[[ The records open ]]
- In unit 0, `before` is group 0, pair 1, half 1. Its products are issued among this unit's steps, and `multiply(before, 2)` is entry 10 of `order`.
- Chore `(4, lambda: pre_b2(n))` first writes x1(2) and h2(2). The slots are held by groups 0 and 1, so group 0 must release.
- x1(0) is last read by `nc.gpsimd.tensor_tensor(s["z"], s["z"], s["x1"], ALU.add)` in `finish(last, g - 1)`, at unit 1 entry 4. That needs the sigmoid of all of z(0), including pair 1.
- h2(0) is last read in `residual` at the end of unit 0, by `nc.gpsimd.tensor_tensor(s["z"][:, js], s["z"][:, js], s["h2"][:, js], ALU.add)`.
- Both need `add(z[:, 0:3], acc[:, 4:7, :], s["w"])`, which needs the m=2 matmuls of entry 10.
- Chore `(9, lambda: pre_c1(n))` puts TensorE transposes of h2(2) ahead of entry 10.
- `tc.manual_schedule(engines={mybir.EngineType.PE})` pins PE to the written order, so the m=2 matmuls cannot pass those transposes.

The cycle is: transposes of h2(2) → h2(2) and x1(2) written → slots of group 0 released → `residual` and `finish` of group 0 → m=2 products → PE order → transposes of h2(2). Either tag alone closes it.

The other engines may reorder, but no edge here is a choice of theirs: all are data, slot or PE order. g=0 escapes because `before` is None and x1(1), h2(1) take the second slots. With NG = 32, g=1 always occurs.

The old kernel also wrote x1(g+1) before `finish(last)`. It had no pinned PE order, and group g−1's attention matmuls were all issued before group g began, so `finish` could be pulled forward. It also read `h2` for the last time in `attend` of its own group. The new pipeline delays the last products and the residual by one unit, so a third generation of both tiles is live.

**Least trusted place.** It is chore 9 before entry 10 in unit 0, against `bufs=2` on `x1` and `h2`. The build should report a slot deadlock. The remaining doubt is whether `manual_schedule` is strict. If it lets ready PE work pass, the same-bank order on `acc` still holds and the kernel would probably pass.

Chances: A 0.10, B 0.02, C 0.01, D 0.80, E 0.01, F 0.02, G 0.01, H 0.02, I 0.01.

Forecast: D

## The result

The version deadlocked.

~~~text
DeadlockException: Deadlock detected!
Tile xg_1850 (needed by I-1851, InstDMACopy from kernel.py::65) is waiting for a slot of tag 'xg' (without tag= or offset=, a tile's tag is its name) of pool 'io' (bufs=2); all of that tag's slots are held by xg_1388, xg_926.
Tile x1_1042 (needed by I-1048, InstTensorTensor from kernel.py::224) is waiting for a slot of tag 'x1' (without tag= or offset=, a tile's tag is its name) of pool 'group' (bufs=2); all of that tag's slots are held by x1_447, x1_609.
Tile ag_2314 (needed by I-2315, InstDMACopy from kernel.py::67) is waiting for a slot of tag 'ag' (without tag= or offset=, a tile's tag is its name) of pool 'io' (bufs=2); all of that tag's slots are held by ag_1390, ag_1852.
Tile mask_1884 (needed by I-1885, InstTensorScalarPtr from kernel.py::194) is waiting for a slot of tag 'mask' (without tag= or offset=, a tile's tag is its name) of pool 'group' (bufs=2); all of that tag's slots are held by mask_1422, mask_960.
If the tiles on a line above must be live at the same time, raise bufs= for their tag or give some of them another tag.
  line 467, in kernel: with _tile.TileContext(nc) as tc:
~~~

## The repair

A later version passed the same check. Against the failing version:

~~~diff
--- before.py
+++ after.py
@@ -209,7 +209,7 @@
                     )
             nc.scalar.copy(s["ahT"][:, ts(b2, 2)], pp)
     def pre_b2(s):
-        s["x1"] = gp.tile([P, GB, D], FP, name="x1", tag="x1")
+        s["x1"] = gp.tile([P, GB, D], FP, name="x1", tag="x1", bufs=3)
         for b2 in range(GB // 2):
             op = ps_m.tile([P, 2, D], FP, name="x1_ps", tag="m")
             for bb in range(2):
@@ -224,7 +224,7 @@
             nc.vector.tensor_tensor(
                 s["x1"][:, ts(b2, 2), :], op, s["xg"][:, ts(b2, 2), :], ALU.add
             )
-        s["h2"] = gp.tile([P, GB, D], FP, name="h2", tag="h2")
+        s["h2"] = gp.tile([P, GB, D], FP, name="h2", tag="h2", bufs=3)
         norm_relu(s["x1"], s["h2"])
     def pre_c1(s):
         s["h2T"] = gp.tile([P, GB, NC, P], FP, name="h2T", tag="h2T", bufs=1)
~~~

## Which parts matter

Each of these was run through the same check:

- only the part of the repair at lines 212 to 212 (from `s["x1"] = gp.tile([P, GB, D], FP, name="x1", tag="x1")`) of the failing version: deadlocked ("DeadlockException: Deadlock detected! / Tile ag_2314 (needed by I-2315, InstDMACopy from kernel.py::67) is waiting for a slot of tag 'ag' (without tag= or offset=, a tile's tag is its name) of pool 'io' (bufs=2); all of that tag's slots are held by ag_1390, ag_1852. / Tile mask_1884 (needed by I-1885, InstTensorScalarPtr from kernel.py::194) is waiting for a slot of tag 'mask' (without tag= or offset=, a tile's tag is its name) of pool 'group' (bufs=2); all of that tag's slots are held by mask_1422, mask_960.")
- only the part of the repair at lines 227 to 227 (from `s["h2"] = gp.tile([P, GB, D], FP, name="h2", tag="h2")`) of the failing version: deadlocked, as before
[[ The records closed ]]
All of the material should be copied verbatim.

#### Output:
- In unit 0, `before` is group 0, pair 1, half 1. Its products are issued among this unit's steps, and `multiply(before, 2)` is entry 10 of `order`.
- Chore `(4, lambda: pre_b2(n))` first writes x1(2) and h2(2). The slots are held by groups 0 and 1, so group 0 must release.
- x1(0) is last read by `nc.gpsimd.tensor_tensor(s["z"], s["z"], s["x1"], ALU.add)` in `finish(last, g - 1)`, at unit 1 entry 4. That needs the sigmoid of all of z(0), including pair 1.
- h2(0) is last read in `residual` at the end of unit 0, by `nc.gpsimd.tensor_tensor(s["z"][:, js], s["z"][:, js], s["h2"][:, js], ALU.add)`.
- Both need `add(z[:, 0:3], acc[:, 4:7, :], s["w"])`, which needs the m=2 matmuls of entry 10.
- Chore `(9, lambda: pre_c1(n))` puts TensorE transposes of h2(2) ahead of entry 10.
- `tc.manual_schedule(engines={mybir.EngineType.PE})` pins PE to the written order, so the m=2 matmuls cannot pass those transposes.

The cycle is: transposes of h2(2) → h2(2) and x1(2) written → slots of group 0 released → `residual` and `finish` of group 0 → m=2 products → PE order → transposes of h2(2). Either tag alone closes it.

The other engines may reorder, but no edge here is a choice of theirs: all are data, slot or PE order. g=0 escapes because `before` is None and x1(1), h2(1) take the second slots. With NG = 32, g=1 always occurs.

The old kernel also wrote x1(g+1) before `finish(last)`. It had no pinned PE order, and group g−1's attention matmuls were all issued before group g began, so `finish` could be pulled forward. It also read `h2` for the last time in `attend` of its own group. The new pipeline delays the last products and the residual by one unit, so a third generation of both tiles is live.

**Least trusted place.** It is chore 9 before entry 10 in unit 0, against `bufs=2` on `x1` and `h2`. The build should report a slot deadlock. The remaining doubt is whether `manual_schedule` is strict. If it lets ready PE work pass, the same-bank order on `acc` still holds and the kernel would probably pass.

Chances: A 0.10, B 0.02, C 0.01, D 0.80, E 0.01, F 0.02, G 0.01, H 0.02, I 0.01.

Forecast: D

## The result

The version deadlocked.

~~~text
DeadlockException: Deadlock detected!
Tile xg_1850 (needed by I-1851, InstDMACopy from kernel.py::65) is waiting for a slot of tag 'xg' (without tag= or offset=, a tile's tag is its name) of pool 'io' (bufs=2); all of that tag's slots are held by xg_1388, xg_926.
Tile x1_1042 (needed by I-1048, InstTensorTensor from kernel.py::224) is waiting for a slot of tag 'x1' (without tag= or offset=, a tile's tag is its name) of pool 'group' (bufs=2); all of that tag's slots are held by x1_447, x1_609.
Tile ag_2314 (needed by I-2315, InstDMACopy from kernel.py::67) is waiting for a slot of tag 'ag' (without tag= or offset=, a tile's tag is its name) of pool 'io' (bufs=2); all of that tag's slots are held by ag_1390, ag_1852.
Tile mask_1884 (needed by I-1885, InstTensorScalarPtr from kernel.py::194) is waiting for a slot of tag 'mask' (without tag= or offset=, a tile's tag is its name) of pool 'group' (bufs=2); all of that tag's slots are held by mask_1422, mask_960.
If the tiles on a line above must be live at the same time, raise bufs= for their tag or give some of them another tag.
  line 467, in kernel: with _tile.TileContext(nc) as tc:
~~~

## The repair

A later version passed the same check. Against the failing version:

~~~diff
--- before.py
+++ after.py
@@ -209,7 +209,7 @@
                     )
             nc.scalar.copy(s["ahT"][:, ts(b2, 2)], pp)
     def pre_b2(s):
-        s["x1"] = gp.tile([P, GB, D], FP, name="x1", tag="x1")
+        s["x1"] = gp.tile([P, GB, D], FP, name="x1", tag="x1", bufs=3)
         for b2 in range(GB // 2):
             op = ps_m.tile([P, 2, D], FP, name="x1_ps", tag="m")
             for bb in range(2):
@@ -224,7 +224,7 @@
             nc.vector.tensor_tensor(
                 s["x1"][:, ts(b2, 2), :], op, s["xg"][:, ts(b2, 2), :], ALU.add
             )
-        s["h2"] = gp.tile([P, GB, D], FP, name="h2", tag="h2")
+        s["h2"] = gp.tile([P, GB, D], FP, name="h2", tag="h2", bufs=3)
         norm_relu(s["x1"], s["h2"])
     def pre_c1(s):
         s["h2T"] = gp.tile([P, GB, NC, P], FP, name="h2T", tag="h2T", bufs=1)
~~~

## Which parts matter

Each of these was run through the same check:

- only the part of the repair at lines 212 to 212 (from `s["x1"] = gp.tile([P, GB, D], FP, name="x1", tag="x1")`) of the failing version: deadlocked ("DeadlockException: Deadlock detected! / Tile ag_2314 (needed by I-2315, InstDMACopy from kernel.py::67) is waiting for a slot of tag 'ag' (without tag= or offset=, a tile's tag is its name) of pool 'io' (bufs=2); all of that tag's slots are held by ag_1390, ag_1852. / Tile mask_1884 (needed by I-1885, InstTensorScalarPtr from kernel.py::194) is waiting for a slot of tag 'mask' (without tag= or offset=, a tile's tag is its name) of pool 'group' (bufs=2); all of that tag's slots are held by mask_1422, mask_960.")
- only the part of the repair at lines 227 to 227 (from `s["h2"] = gp.tile([P, GB, D], FP, name="h2", tag="h2")`) of the failing version: deadlocked, as before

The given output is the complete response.